(Beginning of Data to process)

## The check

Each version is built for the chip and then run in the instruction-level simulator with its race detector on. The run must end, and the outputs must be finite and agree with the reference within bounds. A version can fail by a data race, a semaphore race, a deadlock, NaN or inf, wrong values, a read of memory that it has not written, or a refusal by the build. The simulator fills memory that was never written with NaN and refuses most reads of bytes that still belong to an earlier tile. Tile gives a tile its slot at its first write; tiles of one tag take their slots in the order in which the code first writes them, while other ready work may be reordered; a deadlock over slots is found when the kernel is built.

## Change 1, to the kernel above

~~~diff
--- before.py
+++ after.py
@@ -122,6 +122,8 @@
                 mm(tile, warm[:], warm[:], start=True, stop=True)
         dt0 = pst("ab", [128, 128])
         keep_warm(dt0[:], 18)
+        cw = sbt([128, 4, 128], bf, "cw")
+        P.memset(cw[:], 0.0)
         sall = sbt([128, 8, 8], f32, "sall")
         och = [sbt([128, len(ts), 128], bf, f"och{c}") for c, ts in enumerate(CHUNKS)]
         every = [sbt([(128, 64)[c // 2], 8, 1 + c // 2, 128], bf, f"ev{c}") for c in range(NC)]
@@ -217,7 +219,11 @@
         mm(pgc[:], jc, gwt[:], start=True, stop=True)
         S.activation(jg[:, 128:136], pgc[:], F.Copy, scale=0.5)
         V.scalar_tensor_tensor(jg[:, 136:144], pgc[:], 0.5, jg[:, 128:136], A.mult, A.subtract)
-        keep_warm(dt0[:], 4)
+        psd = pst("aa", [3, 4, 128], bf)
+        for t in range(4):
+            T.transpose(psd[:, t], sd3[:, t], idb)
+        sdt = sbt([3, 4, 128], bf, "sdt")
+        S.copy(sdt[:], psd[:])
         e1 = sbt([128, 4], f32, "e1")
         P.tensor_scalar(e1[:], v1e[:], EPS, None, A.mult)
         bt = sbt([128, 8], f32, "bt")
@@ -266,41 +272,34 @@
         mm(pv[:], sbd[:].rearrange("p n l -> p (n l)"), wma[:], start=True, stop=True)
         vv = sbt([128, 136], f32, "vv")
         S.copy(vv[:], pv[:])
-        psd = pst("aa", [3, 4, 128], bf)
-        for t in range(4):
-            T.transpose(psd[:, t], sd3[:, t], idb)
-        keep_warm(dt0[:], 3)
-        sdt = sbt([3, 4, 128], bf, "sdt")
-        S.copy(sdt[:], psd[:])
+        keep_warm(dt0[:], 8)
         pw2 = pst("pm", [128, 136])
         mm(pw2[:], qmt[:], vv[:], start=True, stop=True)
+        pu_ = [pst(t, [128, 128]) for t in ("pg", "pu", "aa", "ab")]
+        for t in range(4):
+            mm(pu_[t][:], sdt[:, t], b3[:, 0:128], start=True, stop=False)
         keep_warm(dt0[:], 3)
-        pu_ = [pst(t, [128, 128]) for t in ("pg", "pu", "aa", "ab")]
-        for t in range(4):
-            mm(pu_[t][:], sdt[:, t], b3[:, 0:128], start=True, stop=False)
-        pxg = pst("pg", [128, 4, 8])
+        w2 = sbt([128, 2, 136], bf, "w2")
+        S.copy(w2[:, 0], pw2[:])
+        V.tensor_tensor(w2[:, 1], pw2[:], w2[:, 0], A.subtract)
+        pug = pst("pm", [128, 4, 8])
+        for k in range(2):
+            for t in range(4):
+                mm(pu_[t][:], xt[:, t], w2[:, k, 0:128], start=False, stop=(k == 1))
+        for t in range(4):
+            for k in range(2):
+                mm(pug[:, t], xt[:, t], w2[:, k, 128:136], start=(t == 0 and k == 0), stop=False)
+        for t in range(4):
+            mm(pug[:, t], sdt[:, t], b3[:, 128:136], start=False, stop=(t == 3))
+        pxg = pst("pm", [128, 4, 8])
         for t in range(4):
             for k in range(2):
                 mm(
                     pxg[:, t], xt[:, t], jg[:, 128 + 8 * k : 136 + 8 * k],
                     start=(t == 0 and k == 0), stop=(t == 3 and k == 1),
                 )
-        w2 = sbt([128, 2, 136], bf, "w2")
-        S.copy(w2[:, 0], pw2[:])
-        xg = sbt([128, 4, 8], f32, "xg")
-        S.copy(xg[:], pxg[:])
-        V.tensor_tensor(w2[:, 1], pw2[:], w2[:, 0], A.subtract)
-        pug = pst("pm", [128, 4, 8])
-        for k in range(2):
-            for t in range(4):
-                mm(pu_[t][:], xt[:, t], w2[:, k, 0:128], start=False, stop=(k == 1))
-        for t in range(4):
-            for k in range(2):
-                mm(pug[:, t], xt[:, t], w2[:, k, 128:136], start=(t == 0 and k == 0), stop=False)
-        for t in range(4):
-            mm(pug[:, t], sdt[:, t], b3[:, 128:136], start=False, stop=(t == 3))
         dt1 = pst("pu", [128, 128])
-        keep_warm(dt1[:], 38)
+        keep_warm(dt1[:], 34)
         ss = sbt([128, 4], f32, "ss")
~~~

(End of Data to process)

● **Instructions for the task**
Transcribe exactly, and only, the lines from the opening line of the records through the line containing "every = [sbt([(128, 64)[c".

● **Response area**
## The check

Each version is built for the chip and then run in the instruction-level simulator with its race detector on. The run must end, and the outputs must be finite and agree with the reference within bounds. A version can fail by a data race, a semaphore race, a deadlock, NaN or inf, wrong values, a read of memory that it has not written, or a refusal by the build. The simulator fills memory that was never written with NaN and refuses most reads of bytes that still belong to an earlier tile. Tile gives a tile its slot at its first write; tiles of one tag take their slots in the order in which the code first writes them, while other ready work may be reordered; a deadlock over slots is found when the kernel is built.

## Change 1, to the kernel above

~~~diff
--- before.py
+++ after.py
@@ -122,6 +122,8 @@
                 mm(tile, warm[:], warm[:], start=True, stop=True)
         dt0 = pst("ab", [128, 128])
         keep_warm(dt0[:], 18)
+        cw = sbt([128, 4, 128], bf, "cw")
+        P.memset(cw[:], 0.0)
         sall = sbt([128, 8, 8], f32, "sall")
         och = [sbt([128, len(ts), 128], bf, f"och{c}") for c, ts in enumerate(CHUNKS)]
         every = [sbt([(128, 64)[c // 2], 8, 1 + c // 2, 128], bf, f"ev{c}") for c in range(NC)]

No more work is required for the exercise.